How to complete this task: Give back only the lines in the records below from the one with "- PE: modB's matmuls come before the n loop." to the one with "2. WARM. The", both inclusive, word for word.

[Collected data entries]
== == ==

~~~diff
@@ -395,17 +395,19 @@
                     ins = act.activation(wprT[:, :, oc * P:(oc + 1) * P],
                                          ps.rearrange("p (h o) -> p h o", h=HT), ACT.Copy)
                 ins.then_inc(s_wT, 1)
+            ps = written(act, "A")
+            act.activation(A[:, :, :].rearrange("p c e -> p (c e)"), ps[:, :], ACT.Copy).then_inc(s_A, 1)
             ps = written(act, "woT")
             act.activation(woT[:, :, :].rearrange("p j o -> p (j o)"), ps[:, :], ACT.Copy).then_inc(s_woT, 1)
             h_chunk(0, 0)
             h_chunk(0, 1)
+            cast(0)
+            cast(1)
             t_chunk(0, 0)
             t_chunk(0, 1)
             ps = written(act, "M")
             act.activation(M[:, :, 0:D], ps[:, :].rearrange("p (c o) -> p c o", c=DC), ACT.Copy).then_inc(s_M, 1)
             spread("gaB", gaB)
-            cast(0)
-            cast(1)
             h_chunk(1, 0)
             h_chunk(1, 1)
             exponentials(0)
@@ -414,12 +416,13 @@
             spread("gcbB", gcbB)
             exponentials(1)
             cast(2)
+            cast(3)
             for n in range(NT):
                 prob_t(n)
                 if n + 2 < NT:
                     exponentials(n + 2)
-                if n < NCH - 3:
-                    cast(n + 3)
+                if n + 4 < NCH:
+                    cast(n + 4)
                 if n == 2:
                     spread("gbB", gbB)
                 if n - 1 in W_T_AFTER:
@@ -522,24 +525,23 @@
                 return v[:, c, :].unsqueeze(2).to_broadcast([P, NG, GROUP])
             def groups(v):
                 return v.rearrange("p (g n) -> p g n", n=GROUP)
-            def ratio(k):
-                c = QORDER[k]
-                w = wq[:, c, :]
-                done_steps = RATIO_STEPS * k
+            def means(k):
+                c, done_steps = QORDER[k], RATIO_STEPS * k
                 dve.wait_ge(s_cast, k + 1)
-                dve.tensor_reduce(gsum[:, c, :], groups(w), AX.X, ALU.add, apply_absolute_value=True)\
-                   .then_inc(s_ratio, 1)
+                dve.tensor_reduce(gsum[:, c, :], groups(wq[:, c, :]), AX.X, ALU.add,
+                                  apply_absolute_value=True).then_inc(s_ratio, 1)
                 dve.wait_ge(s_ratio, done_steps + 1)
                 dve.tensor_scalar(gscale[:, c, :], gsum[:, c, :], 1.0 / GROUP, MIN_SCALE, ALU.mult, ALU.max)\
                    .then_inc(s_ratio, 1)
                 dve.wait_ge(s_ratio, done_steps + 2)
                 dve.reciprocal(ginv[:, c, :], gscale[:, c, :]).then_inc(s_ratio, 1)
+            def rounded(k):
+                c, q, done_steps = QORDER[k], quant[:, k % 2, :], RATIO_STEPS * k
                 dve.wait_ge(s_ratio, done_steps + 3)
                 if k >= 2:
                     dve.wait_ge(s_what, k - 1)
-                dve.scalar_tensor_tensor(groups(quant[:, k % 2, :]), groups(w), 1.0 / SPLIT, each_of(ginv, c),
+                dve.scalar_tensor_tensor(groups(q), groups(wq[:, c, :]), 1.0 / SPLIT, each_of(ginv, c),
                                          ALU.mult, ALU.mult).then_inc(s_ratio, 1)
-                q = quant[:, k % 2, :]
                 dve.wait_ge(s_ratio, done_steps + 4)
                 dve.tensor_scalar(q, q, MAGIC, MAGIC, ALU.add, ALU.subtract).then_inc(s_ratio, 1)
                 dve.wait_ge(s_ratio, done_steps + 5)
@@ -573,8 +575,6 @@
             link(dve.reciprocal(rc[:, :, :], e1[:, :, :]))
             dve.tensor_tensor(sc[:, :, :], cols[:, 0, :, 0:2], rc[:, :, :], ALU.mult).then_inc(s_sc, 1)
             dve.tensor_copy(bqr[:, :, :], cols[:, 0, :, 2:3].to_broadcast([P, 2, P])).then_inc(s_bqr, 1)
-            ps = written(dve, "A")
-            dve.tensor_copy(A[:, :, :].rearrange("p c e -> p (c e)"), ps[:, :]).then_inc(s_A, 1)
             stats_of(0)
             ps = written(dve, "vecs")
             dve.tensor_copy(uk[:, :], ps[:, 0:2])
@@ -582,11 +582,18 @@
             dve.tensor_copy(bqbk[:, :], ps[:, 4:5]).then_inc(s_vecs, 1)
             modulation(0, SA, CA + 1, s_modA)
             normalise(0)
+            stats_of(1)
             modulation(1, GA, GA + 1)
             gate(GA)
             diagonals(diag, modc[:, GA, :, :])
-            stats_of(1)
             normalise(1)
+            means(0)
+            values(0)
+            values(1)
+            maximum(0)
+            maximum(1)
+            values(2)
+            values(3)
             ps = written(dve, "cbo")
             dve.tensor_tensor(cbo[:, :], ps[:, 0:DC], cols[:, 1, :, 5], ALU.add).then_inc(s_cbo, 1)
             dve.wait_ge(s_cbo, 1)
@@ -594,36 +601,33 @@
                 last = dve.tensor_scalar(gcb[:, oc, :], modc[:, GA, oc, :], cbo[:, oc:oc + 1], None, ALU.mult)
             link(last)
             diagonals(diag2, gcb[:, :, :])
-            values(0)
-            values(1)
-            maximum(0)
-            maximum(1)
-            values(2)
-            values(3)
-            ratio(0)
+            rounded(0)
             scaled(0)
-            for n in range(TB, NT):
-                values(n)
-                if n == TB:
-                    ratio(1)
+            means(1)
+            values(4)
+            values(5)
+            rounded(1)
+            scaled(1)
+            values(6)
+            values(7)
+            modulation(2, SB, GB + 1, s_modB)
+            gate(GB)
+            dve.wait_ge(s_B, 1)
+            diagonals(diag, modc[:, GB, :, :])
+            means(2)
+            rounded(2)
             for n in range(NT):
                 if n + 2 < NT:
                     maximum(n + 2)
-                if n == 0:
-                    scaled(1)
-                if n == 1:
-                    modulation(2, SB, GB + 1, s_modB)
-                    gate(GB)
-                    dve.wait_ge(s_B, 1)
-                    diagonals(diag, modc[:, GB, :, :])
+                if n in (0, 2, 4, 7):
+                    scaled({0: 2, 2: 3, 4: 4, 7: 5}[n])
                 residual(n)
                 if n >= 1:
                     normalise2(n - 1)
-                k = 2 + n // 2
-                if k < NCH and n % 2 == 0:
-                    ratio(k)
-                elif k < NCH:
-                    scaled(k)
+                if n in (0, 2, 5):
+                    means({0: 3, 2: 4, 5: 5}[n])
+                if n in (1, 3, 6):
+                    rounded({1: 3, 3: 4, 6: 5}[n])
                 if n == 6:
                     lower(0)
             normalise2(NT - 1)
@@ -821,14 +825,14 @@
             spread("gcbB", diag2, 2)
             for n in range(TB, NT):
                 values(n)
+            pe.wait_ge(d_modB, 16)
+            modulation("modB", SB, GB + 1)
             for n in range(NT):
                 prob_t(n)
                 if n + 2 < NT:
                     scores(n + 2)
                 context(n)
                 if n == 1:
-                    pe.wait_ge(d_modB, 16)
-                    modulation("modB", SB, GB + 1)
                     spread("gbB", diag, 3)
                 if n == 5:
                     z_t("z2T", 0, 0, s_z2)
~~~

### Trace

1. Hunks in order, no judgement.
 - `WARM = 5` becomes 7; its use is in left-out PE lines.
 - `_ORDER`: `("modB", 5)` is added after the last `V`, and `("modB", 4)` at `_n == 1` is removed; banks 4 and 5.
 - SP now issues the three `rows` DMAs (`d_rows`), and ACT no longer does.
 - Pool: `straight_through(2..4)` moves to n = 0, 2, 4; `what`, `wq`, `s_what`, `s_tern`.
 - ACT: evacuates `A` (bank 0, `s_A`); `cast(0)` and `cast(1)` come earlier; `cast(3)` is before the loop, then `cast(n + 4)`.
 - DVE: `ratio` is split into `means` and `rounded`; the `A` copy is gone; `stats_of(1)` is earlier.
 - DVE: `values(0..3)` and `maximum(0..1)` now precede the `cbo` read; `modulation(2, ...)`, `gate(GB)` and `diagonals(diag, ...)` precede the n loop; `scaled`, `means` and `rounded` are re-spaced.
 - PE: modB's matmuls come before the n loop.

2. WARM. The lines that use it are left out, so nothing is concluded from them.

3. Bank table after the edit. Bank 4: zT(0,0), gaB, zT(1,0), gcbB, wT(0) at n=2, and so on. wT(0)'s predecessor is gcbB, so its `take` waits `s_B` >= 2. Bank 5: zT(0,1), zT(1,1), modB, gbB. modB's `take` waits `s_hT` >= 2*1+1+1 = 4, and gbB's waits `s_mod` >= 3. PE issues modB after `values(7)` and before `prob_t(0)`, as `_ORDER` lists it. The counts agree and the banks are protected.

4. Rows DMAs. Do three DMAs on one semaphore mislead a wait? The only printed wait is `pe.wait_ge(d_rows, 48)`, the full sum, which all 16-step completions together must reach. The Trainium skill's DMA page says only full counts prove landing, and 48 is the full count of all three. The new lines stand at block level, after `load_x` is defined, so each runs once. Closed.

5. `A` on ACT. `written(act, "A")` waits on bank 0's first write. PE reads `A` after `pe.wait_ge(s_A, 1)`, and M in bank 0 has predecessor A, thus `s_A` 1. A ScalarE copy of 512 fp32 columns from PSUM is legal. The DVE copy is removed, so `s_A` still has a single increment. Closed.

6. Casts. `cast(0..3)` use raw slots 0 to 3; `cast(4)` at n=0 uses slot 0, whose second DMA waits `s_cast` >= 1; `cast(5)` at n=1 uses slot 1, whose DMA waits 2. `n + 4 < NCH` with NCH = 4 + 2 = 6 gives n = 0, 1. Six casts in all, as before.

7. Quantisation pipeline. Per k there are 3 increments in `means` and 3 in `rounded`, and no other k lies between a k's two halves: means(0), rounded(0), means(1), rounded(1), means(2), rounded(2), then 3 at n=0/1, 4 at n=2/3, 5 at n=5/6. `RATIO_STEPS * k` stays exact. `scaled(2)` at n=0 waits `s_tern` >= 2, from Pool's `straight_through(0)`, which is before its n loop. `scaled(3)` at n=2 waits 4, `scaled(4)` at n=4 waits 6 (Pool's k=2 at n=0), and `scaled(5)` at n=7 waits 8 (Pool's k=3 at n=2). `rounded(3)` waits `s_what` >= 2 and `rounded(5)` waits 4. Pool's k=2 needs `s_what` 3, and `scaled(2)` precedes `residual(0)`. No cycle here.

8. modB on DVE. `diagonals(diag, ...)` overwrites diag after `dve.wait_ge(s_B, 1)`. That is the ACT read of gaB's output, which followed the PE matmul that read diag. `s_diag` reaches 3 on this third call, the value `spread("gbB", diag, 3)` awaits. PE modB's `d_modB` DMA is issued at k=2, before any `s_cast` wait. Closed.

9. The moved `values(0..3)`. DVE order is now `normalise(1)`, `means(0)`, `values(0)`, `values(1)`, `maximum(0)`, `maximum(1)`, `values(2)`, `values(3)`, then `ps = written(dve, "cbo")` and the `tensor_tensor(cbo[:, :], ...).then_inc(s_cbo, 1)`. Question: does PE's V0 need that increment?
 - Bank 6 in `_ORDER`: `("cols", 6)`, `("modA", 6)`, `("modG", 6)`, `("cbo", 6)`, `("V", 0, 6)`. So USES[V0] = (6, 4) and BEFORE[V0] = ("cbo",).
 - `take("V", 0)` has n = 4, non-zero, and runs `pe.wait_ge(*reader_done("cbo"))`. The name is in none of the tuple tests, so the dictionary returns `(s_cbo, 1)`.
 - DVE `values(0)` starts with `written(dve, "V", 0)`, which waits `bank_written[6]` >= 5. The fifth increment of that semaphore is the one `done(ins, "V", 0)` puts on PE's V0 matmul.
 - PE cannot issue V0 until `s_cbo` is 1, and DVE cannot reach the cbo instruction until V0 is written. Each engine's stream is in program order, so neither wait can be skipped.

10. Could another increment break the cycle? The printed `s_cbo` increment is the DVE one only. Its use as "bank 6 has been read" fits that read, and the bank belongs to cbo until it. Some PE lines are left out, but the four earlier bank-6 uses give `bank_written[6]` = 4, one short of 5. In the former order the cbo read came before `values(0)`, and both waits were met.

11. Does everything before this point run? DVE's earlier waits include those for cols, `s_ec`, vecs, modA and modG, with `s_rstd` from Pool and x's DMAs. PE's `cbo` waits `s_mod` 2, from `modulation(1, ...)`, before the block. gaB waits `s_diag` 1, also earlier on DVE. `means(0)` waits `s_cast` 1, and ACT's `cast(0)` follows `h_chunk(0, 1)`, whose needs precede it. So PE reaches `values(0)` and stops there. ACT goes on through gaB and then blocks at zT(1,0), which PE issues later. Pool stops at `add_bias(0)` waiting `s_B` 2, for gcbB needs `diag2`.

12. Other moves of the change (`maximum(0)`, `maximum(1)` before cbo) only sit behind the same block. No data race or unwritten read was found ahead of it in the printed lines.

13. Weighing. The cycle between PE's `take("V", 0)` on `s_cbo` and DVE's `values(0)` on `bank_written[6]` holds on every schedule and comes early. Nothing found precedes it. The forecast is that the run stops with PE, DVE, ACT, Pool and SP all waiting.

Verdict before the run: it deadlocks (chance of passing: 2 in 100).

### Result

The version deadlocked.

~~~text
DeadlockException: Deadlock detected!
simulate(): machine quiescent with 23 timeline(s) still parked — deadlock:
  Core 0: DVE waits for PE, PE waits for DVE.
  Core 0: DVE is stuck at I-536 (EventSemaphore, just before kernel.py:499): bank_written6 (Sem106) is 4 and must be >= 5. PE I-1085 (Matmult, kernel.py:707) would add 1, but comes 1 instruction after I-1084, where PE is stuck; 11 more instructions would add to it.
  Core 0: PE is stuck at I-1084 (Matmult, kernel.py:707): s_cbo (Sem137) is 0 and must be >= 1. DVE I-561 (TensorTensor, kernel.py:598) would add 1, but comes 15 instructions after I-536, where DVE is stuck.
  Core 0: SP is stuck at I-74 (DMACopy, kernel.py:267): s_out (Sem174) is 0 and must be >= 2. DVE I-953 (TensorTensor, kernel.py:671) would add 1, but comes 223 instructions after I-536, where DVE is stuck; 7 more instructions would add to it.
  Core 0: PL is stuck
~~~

== == ==

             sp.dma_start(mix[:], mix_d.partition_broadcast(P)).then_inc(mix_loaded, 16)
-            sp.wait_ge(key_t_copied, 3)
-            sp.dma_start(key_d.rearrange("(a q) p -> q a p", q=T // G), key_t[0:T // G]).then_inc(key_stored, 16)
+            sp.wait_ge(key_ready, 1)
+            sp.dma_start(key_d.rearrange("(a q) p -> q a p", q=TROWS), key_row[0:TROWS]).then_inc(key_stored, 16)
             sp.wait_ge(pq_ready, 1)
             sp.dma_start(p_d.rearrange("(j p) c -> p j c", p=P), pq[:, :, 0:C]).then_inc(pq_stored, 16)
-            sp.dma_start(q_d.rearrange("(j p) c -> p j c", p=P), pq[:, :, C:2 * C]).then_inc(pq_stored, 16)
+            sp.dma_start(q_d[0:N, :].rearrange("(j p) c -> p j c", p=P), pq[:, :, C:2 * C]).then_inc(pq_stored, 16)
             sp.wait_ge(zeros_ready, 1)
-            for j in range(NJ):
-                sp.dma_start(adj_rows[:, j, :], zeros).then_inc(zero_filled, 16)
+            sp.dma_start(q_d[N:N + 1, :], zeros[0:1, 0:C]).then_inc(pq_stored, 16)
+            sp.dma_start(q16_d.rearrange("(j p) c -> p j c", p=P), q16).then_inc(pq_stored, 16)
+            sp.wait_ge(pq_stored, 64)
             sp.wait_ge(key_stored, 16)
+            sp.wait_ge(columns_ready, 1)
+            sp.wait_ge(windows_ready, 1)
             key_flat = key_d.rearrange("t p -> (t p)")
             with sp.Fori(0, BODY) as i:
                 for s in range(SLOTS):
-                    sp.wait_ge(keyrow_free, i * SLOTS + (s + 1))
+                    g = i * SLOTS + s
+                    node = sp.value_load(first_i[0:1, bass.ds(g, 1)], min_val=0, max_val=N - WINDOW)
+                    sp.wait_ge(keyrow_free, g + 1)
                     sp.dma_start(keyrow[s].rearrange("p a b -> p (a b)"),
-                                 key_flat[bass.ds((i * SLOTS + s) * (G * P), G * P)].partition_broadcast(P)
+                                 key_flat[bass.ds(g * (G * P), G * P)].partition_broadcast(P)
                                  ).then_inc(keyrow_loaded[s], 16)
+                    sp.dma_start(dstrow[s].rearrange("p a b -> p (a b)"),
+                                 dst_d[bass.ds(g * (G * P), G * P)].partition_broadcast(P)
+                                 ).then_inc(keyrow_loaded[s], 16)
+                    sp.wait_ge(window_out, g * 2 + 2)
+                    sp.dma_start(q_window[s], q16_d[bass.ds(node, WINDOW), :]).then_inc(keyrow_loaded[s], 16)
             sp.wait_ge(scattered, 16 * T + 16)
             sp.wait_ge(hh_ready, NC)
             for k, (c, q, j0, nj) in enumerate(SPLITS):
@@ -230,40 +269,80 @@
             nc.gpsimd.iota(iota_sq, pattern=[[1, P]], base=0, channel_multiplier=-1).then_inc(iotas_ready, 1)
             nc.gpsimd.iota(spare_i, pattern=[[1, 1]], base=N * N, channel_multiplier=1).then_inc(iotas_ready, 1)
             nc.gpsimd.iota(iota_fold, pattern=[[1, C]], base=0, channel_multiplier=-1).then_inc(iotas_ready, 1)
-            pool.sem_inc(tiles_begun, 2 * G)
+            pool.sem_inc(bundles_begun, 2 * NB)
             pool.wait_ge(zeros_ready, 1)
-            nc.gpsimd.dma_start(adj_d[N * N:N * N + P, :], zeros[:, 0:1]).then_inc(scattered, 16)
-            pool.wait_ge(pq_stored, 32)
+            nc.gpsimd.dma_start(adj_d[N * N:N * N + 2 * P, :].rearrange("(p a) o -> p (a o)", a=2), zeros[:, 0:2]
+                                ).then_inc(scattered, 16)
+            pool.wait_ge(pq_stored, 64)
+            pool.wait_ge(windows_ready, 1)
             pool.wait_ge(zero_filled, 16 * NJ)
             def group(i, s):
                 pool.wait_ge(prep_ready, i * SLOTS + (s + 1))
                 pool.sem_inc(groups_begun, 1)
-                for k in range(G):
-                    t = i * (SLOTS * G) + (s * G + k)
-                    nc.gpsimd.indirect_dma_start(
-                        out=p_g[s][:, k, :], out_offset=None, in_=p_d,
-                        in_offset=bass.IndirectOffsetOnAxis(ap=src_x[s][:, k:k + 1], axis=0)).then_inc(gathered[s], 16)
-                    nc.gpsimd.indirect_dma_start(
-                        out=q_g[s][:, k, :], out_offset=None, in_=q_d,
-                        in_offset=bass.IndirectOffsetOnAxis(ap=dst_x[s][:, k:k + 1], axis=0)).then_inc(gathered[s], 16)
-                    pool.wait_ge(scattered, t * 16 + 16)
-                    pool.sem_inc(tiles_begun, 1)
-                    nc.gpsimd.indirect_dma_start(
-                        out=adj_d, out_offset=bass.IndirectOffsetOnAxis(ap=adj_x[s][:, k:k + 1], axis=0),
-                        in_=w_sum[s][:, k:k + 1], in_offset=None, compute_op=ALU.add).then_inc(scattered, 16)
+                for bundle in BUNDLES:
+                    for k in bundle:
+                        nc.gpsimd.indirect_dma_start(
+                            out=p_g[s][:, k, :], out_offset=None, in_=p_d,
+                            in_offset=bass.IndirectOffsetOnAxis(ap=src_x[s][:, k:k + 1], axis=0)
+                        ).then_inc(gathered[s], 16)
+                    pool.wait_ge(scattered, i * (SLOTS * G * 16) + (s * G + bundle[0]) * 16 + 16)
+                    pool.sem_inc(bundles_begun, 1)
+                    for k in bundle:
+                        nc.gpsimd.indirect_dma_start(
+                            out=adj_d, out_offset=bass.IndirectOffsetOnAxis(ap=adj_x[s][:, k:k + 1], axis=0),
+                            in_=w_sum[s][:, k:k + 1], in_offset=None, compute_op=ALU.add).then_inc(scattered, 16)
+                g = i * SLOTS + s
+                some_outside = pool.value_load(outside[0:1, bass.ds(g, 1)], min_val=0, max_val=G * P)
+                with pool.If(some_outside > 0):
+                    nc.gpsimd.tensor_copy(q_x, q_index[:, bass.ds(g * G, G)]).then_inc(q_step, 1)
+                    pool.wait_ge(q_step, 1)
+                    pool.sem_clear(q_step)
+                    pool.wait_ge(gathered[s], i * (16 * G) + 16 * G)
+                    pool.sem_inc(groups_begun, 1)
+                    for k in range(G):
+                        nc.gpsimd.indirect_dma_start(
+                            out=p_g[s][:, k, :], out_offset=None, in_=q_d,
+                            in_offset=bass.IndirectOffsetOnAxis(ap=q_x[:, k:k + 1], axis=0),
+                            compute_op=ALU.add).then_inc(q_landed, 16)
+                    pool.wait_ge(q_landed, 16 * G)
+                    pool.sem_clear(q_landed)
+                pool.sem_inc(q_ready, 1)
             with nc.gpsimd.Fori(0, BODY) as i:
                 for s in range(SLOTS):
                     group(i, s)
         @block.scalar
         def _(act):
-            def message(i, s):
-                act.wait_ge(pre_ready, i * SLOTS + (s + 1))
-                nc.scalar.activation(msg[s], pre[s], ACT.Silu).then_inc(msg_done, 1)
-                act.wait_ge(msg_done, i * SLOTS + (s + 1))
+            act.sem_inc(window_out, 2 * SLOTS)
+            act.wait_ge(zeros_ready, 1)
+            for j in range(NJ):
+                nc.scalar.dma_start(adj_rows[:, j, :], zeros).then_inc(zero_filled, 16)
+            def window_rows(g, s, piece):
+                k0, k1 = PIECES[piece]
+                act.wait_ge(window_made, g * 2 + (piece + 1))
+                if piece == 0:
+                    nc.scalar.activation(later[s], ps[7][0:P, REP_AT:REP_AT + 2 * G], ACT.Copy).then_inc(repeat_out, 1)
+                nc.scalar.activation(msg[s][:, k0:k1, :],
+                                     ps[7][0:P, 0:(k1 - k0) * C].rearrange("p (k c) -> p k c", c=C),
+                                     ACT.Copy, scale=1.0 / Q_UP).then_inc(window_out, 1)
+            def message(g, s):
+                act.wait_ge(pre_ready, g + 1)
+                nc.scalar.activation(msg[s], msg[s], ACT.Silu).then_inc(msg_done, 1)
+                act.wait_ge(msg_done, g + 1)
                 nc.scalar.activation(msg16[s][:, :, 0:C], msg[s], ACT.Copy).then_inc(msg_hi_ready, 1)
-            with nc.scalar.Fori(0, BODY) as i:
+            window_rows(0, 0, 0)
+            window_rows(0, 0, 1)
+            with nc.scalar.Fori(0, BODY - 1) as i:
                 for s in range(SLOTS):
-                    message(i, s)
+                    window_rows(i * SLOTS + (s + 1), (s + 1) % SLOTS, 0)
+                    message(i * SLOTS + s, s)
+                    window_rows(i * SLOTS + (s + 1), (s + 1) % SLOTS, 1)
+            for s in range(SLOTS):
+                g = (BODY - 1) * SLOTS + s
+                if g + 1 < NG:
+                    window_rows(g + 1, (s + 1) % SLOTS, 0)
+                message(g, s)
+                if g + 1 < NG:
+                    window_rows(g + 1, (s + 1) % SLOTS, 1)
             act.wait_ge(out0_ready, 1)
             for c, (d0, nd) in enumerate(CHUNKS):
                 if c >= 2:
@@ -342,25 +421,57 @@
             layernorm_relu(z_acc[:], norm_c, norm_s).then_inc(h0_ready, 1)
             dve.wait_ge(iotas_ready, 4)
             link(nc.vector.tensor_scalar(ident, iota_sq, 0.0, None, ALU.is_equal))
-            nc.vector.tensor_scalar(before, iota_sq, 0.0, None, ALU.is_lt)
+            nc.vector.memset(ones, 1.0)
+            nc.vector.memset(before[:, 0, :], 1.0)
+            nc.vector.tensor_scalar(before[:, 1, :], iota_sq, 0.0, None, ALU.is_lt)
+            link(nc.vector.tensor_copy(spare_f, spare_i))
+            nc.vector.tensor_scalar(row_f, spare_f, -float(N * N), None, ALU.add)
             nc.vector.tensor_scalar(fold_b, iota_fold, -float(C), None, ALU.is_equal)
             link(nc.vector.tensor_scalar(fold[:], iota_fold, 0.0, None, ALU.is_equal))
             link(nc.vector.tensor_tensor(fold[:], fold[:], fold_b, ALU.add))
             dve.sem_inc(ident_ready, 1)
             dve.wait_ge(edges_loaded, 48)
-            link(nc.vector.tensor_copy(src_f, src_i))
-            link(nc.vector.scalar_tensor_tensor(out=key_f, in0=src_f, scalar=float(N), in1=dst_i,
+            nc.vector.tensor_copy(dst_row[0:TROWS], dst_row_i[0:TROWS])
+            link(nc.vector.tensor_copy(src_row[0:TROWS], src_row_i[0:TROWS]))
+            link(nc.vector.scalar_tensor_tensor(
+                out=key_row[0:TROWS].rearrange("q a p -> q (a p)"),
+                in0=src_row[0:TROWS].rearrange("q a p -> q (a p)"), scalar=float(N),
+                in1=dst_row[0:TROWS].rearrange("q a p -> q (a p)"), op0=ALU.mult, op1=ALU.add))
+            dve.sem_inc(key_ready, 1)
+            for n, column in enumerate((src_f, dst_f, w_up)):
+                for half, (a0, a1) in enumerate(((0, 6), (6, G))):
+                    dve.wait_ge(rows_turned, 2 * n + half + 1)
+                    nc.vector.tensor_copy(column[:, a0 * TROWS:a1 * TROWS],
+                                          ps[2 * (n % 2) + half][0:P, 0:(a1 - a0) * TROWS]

== == ==

Reply to the task:
 - PE: modB's matmuls come before the n loop.

2. WARM. The lines that use it are left out, so nothing is concluded from them.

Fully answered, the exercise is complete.